SOURCE MATERIAL START

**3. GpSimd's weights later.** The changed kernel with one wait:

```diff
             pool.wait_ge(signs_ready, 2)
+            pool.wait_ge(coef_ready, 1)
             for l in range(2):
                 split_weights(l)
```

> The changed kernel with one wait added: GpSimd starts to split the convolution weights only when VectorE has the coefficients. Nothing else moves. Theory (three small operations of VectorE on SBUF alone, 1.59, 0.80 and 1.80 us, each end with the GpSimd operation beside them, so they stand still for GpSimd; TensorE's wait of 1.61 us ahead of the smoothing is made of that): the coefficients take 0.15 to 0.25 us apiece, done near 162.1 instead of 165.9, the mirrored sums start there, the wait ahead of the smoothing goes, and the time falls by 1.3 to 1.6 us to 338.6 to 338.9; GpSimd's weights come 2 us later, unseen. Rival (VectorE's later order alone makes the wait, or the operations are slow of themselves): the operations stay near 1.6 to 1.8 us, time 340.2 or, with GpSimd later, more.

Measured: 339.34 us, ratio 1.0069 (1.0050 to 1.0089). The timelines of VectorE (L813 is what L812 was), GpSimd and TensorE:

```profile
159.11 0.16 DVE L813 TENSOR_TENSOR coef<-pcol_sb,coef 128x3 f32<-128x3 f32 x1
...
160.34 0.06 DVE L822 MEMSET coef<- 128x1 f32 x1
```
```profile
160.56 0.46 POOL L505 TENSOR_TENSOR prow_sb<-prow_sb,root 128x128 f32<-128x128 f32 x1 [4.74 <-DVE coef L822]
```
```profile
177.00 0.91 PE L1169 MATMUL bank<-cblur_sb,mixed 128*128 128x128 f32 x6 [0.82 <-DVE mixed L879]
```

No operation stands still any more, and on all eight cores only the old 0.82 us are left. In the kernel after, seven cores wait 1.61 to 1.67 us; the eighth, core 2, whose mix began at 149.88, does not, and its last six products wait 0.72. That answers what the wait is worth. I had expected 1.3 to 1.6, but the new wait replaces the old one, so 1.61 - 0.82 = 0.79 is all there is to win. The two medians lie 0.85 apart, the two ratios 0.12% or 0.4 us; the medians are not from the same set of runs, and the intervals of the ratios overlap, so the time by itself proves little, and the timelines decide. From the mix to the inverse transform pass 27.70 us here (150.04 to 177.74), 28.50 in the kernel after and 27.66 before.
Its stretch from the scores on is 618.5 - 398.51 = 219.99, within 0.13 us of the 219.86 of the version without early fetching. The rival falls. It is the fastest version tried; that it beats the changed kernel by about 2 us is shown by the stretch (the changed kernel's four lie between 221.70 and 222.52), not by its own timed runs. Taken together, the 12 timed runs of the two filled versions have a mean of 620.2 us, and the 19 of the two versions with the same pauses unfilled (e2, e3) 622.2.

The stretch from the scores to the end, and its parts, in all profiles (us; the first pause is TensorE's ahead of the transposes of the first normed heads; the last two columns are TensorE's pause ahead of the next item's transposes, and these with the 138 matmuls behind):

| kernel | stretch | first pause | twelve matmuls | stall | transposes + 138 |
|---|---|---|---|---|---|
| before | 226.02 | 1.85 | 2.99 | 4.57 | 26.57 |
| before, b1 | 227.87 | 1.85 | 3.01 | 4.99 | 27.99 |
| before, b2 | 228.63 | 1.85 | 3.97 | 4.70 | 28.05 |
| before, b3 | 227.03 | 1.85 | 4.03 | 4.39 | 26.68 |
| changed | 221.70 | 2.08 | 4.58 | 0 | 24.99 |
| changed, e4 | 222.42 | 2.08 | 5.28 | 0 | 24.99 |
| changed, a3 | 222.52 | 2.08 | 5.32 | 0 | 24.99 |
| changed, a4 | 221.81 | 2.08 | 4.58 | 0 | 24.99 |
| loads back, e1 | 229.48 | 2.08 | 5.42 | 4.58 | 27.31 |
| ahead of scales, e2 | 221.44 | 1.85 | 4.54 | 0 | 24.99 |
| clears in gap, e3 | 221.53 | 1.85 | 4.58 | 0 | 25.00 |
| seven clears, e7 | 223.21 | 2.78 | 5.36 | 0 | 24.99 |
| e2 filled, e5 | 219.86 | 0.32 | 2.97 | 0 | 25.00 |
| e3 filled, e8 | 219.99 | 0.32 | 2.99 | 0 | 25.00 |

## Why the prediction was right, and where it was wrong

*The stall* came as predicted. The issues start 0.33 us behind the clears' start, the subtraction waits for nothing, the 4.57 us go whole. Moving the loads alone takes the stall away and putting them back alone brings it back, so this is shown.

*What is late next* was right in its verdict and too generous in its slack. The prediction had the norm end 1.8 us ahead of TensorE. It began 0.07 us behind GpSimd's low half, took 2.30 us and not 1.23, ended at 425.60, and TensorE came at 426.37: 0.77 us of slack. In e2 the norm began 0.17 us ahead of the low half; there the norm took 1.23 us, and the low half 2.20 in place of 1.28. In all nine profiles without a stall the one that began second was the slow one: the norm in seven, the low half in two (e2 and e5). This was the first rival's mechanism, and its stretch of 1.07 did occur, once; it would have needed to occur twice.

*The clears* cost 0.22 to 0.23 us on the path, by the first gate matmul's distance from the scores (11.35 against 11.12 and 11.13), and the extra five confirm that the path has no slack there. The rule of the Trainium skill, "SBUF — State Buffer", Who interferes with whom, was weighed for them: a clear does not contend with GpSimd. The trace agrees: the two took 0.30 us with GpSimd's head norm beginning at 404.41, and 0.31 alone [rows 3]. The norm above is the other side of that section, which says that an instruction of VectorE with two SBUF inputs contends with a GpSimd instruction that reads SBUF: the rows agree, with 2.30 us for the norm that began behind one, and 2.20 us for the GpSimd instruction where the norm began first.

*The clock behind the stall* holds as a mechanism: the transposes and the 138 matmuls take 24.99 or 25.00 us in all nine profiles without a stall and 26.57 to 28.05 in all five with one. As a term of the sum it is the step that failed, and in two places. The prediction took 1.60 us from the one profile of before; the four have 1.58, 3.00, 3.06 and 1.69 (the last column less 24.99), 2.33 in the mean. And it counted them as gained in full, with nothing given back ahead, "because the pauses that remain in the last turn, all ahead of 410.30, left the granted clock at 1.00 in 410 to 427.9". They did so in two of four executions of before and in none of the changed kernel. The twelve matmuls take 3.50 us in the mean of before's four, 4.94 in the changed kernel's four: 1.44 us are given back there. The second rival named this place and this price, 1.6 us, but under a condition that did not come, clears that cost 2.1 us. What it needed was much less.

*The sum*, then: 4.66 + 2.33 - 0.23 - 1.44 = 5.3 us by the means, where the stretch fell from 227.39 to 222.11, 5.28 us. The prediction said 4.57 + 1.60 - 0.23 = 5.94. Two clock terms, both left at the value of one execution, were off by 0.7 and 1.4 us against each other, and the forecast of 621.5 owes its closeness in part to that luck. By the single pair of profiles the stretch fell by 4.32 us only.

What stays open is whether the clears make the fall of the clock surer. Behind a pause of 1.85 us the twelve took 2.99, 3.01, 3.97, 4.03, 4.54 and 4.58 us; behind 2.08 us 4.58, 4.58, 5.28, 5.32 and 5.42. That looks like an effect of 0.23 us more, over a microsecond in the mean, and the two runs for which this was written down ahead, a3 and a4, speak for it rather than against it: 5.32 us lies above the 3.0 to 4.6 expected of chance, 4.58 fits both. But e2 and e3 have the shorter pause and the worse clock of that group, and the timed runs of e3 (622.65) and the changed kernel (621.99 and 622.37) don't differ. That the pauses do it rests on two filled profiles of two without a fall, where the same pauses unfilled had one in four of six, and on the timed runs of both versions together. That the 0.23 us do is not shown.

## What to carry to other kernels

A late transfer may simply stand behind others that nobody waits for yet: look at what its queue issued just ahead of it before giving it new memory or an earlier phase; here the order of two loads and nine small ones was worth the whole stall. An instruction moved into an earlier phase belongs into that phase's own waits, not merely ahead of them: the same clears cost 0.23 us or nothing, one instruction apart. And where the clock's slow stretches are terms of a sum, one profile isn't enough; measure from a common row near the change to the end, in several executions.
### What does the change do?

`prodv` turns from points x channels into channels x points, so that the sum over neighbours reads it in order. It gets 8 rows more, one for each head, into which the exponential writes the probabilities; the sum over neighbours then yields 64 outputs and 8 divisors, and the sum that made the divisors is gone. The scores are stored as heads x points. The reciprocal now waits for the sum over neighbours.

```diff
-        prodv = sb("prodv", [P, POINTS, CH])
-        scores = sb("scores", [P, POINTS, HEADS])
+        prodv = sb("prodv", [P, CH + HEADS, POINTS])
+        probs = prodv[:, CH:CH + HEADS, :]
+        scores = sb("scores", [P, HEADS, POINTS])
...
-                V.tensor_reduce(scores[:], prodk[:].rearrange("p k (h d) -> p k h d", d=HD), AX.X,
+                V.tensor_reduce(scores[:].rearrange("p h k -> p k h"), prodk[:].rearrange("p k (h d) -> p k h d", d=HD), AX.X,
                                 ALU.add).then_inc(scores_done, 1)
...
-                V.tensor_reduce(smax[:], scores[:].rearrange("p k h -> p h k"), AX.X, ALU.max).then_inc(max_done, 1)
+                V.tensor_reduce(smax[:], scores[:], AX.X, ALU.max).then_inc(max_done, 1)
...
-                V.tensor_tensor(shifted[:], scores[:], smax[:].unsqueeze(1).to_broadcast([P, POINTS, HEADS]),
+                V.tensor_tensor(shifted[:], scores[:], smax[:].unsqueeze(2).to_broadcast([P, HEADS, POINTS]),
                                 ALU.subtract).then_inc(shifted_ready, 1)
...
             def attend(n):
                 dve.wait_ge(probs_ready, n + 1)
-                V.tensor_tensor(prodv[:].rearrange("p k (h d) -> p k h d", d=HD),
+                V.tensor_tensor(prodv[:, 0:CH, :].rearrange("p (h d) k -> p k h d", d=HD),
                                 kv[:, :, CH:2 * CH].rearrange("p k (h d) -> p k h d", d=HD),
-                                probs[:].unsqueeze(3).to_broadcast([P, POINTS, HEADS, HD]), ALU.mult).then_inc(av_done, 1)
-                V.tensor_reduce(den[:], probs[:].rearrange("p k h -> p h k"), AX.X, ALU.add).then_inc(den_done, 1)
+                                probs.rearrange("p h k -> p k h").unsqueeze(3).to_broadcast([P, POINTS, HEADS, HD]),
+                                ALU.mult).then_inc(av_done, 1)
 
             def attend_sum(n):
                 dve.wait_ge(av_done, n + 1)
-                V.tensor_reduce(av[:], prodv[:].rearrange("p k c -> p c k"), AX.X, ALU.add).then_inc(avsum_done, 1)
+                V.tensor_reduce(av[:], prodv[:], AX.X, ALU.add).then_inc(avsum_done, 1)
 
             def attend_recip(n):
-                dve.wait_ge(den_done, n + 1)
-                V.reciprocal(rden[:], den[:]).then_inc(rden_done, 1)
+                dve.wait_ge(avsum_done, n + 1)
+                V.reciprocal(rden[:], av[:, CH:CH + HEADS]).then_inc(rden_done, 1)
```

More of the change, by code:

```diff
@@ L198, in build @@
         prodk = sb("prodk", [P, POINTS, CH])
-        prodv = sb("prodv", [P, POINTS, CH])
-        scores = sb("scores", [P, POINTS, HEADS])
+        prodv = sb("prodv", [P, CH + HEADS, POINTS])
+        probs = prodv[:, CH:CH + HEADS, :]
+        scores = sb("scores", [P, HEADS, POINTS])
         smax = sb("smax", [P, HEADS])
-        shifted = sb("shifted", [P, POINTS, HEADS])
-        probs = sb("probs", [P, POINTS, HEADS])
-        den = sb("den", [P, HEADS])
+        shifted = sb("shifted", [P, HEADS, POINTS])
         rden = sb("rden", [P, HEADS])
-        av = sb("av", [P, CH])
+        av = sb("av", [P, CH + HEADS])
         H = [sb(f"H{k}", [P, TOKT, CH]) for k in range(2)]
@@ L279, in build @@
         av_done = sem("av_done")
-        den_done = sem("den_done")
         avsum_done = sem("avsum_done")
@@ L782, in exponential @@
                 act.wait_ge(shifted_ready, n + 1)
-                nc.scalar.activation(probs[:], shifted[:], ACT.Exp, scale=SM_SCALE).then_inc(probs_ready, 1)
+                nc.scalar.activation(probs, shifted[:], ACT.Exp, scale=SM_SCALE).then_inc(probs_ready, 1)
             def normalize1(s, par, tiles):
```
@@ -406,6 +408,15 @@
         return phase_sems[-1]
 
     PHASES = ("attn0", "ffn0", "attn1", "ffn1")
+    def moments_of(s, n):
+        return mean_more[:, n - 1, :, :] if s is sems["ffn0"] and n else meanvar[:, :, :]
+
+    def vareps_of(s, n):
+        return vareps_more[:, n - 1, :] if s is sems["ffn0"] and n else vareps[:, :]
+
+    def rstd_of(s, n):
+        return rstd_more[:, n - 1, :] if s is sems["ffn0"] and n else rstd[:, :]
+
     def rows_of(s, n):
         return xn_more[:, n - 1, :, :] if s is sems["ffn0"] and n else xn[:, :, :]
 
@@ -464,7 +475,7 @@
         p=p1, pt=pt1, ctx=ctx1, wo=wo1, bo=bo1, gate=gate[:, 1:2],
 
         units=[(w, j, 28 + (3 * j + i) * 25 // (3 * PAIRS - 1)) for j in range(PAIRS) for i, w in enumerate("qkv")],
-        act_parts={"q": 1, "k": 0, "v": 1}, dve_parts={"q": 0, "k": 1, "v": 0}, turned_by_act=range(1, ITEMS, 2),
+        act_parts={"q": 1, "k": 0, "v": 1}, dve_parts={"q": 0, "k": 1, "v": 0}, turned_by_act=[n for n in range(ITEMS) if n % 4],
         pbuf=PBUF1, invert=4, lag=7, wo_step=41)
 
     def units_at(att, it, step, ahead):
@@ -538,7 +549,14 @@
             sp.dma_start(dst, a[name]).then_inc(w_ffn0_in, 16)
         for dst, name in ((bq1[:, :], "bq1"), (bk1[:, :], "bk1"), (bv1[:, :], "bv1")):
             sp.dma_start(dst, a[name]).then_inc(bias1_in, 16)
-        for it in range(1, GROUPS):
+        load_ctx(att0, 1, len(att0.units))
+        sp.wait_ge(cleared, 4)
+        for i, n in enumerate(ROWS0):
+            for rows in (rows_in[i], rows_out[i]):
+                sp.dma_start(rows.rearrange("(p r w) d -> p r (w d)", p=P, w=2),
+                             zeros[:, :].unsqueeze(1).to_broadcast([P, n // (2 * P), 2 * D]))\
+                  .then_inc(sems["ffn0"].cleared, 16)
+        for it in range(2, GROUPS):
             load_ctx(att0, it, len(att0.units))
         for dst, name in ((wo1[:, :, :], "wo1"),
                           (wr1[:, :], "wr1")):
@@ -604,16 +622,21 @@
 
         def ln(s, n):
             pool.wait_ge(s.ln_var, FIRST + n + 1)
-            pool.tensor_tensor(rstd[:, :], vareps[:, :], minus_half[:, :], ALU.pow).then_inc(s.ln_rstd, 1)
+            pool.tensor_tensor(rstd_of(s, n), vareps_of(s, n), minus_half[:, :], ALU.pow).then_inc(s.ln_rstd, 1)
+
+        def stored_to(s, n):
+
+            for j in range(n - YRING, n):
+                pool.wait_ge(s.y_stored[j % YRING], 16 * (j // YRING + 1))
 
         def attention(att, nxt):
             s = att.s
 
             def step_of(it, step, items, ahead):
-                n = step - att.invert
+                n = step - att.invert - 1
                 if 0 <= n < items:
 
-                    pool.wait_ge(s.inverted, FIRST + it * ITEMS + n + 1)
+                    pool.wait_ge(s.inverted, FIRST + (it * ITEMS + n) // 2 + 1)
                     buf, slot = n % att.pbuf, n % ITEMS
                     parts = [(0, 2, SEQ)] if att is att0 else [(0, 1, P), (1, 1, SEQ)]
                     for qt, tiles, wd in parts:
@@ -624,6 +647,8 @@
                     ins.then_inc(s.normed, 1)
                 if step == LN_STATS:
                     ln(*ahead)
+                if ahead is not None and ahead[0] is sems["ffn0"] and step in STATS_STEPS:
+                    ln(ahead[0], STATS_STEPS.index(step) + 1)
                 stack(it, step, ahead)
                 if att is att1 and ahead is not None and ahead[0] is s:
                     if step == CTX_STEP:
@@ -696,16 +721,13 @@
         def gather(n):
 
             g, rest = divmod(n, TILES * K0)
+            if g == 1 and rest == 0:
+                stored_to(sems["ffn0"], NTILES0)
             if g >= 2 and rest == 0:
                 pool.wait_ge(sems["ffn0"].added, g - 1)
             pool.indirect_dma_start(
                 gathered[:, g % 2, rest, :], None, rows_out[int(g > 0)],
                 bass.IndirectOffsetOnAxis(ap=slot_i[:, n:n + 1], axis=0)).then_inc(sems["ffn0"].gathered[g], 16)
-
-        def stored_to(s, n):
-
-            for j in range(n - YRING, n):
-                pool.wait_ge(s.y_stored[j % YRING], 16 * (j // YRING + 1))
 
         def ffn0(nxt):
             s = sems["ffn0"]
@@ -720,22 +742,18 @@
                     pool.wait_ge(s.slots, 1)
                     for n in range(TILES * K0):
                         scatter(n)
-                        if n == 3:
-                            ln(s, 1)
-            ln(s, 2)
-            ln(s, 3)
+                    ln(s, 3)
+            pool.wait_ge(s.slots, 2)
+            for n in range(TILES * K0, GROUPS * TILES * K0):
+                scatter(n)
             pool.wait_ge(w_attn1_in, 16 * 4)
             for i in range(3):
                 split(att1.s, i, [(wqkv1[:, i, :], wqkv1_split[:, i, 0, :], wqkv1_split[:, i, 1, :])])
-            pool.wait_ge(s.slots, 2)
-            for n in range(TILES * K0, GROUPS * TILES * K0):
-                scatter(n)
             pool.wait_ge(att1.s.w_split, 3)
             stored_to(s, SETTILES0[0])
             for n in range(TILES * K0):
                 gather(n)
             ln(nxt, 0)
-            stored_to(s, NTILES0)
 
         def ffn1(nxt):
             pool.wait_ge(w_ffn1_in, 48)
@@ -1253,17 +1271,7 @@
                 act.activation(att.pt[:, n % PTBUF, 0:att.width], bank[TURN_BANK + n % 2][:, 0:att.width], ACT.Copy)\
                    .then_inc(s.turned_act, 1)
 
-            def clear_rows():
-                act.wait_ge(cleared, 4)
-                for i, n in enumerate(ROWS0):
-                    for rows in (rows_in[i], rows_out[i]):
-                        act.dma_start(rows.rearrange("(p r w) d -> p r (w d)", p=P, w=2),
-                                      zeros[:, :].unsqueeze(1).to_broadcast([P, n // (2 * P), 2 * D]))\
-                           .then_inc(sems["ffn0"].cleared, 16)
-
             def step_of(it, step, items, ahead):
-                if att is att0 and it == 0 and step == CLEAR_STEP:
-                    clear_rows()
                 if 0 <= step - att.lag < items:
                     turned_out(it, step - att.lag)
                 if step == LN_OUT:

SOURCE MATERIAL END

> _PROBLEM TO SOLVE_: Find every line above where the word "zeros" occurs, and copy that line.

> _RESULT OF THIS TASK_:
+                             zeros[:, :].unsqueeze(1).to_broadcast([P, n // (2 * P), 2 * D]))\
-                                      zeros[:, :].unsqueeze(1).to_broadcast([P, n // (2 * P), 2 * D]))\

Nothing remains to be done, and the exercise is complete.